(Records from a collection)
****************

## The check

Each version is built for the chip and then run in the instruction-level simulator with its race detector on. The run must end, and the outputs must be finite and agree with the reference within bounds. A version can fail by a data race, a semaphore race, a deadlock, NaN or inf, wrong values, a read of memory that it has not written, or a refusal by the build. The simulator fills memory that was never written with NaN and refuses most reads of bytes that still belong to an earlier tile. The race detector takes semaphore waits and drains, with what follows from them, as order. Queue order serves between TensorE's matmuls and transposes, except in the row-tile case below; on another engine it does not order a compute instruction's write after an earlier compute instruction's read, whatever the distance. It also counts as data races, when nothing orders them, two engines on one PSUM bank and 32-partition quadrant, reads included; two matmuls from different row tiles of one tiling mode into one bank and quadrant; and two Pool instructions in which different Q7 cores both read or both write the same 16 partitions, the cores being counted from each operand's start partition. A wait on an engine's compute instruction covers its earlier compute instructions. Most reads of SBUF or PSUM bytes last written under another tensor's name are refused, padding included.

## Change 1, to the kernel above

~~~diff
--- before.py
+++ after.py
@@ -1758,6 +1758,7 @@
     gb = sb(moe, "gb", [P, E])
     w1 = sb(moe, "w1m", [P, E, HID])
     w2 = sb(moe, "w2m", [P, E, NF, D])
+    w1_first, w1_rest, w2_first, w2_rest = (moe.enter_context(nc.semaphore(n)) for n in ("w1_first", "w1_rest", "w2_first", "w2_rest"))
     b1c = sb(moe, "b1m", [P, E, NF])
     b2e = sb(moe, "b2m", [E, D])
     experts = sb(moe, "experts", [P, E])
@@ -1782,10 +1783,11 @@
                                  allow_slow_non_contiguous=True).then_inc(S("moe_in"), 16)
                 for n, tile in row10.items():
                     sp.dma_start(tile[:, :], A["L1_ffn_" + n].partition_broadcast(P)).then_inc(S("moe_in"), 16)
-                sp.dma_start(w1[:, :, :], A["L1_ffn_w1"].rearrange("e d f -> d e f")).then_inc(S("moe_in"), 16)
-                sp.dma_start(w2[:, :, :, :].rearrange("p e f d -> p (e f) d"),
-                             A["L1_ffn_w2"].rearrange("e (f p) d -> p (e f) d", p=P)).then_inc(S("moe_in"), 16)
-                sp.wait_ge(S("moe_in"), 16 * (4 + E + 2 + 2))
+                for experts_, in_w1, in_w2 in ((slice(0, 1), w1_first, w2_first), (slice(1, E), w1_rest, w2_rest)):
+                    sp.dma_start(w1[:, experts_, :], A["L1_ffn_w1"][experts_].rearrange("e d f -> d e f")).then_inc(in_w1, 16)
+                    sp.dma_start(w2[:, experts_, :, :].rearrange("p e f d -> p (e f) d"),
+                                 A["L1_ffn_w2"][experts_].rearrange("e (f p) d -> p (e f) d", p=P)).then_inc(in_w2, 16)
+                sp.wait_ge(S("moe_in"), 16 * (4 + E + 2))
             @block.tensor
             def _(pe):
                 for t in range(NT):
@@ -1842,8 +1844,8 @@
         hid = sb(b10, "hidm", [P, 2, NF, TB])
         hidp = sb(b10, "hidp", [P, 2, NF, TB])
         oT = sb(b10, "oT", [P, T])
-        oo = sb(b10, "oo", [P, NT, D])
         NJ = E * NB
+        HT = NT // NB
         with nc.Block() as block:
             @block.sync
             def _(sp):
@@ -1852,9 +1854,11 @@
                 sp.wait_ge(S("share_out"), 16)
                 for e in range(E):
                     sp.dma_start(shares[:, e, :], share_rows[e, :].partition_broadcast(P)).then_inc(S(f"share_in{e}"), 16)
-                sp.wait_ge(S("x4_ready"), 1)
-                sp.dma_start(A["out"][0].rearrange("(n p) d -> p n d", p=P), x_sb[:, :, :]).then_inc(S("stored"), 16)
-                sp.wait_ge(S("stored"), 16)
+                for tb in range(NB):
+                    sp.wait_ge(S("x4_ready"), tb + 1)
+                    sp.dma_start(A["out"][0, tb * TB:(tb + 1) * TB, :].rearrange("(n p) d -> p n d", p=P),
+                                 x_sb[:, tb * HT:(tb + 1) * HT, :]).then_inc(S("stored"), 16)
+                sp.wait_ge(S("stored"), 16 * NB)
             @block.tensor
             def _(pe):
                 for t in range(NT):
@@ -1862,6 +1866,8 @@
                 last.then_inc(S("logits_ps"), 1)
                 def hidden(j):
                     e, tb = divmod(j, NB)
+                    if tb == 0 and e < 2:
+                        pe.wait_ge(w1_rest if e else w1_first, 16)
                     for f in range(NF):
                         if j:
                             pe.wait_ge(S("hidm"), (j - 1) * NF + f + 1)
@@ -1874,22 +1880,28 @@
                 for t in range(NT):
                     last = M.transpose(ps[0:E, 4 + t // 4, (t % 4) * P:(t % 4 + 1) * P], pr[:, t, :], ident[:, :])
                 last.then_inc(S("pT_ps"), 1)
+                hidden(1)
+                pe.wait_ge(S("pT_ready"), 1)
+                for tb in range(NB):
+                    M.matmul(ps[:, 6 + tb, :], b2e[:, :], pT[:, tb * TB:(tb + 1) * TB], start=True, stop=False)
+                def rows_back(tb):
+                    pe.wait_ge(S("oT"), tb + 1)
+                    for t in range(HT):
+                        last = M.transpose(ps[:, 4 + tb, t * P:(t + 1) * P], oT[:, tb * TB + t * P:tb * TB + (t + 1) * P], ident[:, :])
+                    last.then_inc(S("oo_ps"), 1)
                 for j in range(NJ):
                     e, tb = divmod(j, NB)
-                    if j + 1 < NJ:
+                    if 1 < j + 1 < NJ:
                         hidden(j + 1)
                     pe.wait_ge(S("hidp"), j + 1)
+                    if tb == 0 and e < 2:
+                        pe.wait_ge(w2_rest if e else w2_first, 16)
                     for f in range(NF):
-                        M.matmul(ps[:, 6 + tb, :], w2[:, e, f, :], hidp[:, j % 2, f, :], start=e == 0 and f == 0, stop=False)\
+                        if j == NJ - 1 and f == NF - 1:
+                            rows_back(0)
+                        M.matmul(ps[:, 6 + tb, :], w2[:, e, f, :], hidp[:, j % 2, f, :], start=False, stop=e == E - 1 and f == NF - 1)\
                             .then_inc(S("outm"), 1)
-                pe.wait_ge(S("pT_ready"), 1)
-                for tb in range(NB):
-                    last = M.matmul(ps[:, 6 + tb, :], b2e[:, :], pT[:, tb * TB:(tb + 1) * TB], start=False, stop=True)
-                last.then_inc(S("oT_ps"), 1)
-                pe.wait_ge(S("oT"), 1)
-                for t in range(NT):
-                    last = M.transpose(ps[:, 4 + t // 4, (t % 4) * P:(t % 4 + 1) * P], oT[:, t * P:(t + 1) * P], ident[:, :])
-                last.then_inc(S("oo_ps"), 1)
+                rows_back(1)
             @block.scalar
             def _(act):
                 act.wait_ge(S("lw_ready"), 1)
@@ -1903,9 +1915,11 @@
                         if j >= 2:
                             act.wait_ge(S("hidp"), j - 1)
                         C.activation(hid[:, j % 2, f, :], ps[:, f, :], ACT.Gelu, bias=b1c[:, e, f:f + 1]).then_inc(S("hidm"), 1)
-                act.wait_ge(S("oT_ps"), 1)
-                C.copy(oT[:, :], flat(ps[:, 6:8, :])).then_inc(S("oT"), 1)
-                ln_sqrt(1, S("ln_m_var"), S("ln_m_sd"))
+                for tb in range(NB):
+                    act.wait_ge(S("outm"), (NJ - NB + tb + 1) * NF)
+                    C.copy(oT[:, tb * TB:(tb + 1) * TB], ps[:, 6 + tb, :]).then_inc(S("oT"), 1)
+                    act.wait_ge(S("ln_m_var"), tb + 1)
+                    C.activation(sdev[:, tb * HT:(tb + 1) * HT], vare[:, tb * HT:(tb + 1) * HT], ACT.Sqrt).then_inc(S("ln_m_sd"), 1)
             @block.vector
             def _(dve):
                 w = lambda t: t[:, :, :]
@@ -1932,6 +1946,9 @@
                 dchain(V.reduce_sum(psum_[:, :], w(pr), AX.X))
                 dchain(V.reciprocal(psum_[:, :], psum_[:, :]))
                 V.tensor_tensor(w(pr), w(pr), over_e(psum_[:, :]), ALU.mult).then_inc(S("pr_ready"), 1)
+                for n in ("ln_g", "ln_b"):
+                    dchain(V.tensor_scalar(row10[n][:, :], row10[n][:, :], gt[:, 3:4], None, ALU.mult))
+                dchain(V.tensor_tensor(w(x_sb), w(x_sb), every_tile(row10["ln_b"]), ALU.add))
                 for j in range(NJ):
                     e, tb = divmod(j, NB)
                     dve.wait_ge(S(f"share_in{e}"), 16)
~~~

****************

### [About this task]
When the string "dchain" appears in a line of the records above, that line is to be copied.

### [Answer section]
                 dchain(V.reduce_sum(psum_[:, :], w(pr), AX.X))
                 dchain(V.reciprocal(psum_[:, :], psum_[:, :]))
+                    dchain(V.tensor_scalar(row10[n][:, :], row10[n][:, :], gt[:, 3:4], None, ALU.mult))
+                dchain(V.tensor_tensor(w(x_sb), w(x_sb), every_tile(row10["ln_b"]), ALU.add))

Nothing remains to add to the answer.